Are they STILL thinking “pirated things” = “lost sales”? Because I got news for them: even if something was not piratable, that STILL wouldn’t turn it into a guaranteed sale, the end user would just look at something else that’s free. Is that really so hard to grasp?
In the end all they are doing is bullshitting themselves. Piracy is everywhere, you cannot stop it now, you cannot stop it in the past, hell it may certainly be impossible to fight back against in the future anyways.
All means of accusations about losing sales is not because of piracy, but merely lack of interest, or in the event of economic scale: simply not having enough to afford for it.
That is correct. Many who pirate something wouldn’t read or watch it if they had to buy it, and ironically, sometimes pirating something makes them a fan, so they go out and buy it afterwards.
Piracy is sometimes free marketing, and some studies (which were repressed and covered up, like one in Europe) actually showed a relationship between Piracy and INCREASED purchases with things like games.
99% I’ve read were translated by the fans. Several times i donated to these translate-groups about $3-5 for server and food.
Newest official manga release in my country is 3 year old manga, already finished. What sells they talking about?
Ok, I’m gonna pay about $3 (Shonen Jump price is 300 yen) for magazine if it will be in stores 2-3 days later than in Japan and translated. No? Then f♥♥k off.
Then sell it everywhere in the world , but wait , you don’t , so we have to read it online .
Thing is if there was a official website that kept up to date and was translated with a reasonable subscription service i’d be willing to pay but as far as I know there isn’t so i’ll keep on reading muh manga the way i have for years.
Viz has that for some Shonen Jump titles. Not for all the series in that magazine since they can only hire so many translators, and some series probably aren’t worth that extra effort since they likely either won’t appeal to an American audience or possibly won’t even last that long in Japan’s Jump.

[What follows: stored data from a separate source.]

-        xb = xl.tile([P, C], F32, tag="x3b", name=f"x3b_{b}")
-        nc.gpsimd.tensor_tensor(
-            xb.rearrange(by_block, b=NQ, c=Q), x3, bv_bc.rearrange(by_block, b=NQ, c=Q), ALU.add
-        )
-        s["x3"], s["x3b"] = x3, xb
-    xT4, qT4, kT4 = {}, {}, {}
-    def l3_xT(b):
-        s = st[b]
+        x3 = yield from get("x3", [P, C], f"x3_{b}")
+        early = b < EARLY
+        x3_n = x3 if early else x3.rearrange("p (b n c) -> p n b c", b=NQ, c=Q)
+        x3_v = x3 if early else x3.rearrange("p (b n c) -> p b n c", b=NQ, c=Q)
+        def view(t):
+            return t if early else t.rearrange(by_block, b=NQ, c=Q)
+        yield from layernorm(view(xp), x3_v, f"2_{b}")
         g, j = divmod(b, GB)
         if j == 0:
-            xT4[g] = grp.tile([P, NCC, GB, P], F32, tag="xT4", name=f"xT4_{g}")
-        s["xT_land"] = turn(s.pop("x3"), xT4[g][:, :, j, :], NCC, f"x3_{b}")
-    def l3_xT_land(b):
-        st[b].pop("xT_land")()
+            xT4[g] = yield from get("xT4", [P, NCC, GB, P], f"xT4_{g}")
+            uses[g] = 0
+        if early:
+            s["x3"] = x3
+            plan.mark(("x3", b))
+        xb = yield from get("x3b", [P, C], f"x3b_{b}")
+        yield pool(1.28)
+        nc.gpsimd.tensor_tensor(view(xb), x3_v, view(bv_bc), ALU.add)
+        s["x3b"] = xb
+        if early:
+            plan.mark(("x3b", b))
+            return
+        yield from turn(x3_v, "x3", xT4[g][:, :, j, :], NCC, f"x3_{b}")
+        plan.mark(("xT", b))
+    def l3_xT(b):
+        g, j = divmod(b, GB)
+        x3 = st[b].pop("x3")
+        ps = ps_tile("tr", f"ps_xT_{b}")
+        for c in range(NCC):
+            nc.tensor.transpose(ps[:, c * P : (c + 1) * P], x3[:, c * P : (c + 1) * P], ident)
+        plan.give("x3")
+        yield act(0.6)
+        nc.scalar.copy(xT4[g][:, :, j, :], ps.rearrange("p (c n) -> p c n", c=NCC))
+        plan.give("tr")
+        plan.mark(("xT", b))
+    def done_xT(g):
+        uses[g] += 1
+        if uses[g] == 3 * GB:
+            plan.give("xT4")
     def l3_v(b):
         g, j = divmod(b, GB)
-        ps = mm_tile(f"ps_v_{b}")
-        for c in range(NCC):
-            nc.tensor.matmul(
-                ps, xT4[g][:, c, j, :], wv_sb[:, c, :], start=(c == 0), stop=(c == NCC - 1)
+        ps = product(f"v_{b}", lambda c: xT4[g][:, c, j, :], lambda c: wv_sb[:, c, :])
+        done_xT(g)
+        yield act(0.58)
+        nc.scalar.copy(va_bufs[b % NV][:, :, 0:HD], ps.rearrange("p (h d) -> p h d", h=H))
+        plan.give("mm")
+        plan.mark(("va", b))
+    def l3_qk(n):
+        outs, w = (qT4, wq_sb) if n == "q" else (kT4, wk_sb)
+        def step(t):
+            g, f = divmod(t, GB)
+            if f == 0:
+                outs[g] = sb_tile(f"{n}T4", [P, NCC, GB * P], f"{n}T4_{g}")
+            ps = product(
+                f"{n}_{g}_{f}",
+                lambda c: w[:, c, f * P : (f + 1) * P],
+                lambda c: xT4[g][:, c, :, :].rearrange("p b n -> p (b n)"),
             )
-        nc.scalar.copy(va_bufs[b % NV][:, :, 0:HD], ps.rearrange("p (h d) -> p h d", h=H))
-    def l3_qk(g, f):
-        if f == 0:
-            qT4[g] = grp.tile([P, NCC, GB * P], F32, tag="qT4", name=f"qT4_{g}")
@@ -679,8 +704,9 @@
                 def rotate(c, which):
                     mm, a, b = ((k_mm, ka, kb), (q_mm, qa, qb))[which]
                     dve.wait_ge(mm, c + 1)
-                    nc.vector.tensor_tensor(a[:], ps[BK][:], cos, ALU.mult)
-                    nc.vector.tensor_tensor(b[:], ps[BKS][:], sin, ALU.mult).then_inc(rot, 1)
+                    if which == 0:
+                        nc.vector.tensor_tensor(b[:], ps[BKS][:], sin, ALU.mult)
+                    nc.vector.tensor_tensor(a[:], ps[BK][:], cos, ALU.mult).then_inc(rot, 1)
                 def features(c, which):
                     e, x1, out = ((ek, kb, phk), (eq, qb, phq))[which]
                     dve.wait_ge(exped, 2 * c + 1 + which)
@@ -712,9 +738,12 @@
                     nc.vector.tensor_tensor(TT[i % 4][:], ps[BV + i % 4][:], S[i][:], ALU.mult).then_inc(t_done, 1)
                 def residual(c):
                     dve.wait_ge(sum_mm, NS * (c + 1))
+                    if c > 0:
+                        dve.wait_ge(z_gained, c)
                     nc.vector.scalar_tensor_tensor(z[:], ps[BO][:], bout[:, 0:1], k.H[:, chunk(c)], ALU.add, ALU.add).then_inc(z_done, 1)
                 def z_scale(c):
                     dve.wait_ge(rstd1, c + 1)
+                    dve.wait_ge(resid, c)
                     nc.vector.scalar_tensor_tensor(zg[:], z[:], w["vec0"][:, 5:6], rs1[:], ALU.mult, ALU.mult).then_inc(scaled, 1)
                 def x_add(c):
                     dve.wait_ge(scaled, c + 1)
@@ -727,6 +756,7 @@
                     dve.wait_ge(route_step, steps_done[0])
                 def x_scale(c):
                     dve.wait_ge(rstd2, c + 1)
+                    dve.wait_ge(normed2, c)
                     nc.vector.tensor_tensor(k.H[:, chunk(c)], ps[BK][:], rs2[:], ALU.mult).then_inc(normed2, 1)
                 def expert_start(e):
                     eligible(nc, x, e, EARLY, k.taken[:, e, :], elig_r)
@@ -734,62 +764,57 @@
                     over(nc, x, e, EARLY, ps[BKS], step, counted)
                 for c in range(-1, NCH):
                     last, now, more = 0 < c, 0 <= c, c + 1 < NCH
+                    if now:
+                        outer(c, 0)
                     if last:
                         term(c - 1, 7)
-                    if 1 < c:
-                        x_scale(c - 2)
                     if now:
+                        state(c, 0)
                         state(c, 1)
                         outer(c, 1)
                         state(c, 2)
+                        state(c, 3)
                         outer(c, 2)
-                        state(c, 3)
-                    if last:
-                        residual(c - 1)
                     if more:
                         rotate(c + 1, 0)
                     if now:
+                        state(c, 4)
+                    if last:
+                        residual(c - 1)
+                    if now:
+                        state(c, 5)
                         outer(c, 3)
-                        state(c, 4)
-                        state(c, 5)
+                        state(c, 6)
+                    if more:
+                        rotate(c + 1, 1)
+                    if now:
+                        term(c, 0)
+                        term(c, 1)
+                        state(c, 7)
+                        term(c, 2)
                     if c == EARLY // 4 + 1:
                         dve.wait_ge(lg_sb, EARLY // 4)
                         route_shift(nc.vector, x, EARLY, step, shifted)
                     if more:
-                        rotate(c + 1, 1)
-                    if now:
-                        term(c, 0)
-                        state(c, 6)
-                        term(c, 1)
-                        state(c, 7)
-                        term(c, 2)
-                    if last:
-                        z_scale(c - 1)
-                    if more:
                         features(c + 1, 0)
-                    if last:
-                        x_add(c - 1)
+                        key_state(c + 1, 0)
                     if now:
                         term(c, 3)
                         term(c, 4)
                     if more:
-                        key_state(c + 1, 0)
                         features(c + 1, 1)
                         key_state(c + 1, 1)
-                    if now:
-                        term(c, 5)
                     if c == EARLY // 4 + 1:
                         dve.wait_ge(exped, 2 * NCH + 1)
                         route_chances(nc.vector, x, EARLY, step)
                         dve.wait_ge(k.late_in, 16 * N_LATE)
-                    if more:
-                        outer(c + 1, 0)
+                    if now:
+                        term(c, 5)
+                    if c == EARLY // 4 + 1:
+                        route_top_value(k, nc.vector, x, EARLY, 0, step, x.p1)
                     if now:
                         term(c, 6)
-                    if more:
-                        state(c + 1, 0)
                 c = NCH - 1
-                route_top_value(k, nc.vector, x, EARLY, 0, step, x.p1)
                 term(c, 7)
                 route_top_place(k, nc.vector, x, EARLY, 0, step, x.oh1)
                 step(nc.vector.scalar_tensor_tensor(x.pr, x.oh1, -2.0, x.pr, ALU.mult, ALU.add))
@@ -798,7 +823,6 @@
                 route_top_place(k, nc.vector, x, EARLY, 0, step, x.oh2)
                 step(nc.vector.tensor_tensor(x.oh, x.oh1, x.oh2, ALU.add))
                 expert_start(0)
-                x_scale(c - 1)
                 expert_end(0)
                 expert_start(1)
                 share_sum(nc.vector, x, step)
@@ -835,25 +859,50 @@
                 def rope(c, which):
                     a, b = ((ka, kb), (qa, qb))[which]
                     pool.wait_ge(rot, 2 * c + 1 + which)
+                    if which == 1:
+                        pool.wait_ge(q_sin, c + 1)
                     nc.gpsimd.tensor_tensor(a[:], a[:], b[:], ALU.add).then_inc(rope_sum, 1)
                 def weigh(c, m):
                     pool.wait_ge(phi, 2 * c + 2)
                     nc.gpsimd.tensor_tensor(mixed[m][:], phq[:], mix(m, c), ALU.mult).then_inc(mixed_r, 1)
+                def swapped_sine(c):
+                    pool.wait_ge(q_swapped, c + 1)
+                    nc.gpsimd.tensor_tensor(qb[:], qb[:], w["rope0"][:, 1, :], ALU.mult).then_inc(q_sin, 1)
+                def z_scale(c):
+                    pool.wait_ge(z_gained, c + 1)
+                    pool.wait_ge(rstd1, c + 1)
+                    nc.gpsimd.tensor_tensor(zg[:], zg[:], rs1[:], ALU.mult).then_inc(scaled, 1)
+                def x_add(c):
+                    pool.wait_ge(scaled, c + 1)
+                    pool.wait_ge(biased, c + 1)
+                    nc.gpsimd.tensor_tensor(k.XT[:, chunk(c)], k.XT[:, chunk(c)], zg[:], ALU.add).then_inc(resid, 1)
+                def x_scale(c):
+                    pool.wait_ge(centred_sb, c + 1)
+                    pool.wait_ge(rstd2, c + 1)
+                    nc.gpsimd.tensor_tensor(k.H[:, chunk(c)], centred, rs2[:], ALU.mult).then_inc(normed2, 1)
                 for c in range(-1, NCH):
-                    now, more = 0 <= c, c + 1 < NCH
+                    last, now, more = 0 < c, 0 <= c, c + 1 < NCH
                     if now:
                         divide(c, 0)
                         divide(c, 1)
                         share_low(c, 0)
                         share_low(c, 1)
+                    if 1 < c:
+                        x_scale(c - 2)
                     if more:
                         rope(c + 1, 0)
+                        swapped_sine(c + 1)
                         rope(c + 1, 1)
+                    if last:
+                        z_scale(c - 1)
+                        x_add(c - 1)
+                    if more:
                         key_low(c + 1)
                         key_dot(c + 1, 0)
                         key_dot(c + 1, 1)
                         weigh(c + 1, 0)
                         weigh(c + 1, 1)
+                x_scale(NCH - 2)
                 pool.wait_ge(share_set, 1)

It’s a lot harder to have something like that where it’s just one company holding the license to a whole bunch of series being published in various magazines, just because of all the licenses to deal with and even how different companies in the US have licenses to different series. Manga’s still a niche subject, so it’s not likely it’d work out like Netflix’s success with TV shows and movies.
And the worst thing is that they do their utmost to prevent foreigners from buying legally the manga, since they hold the rights only for the United States.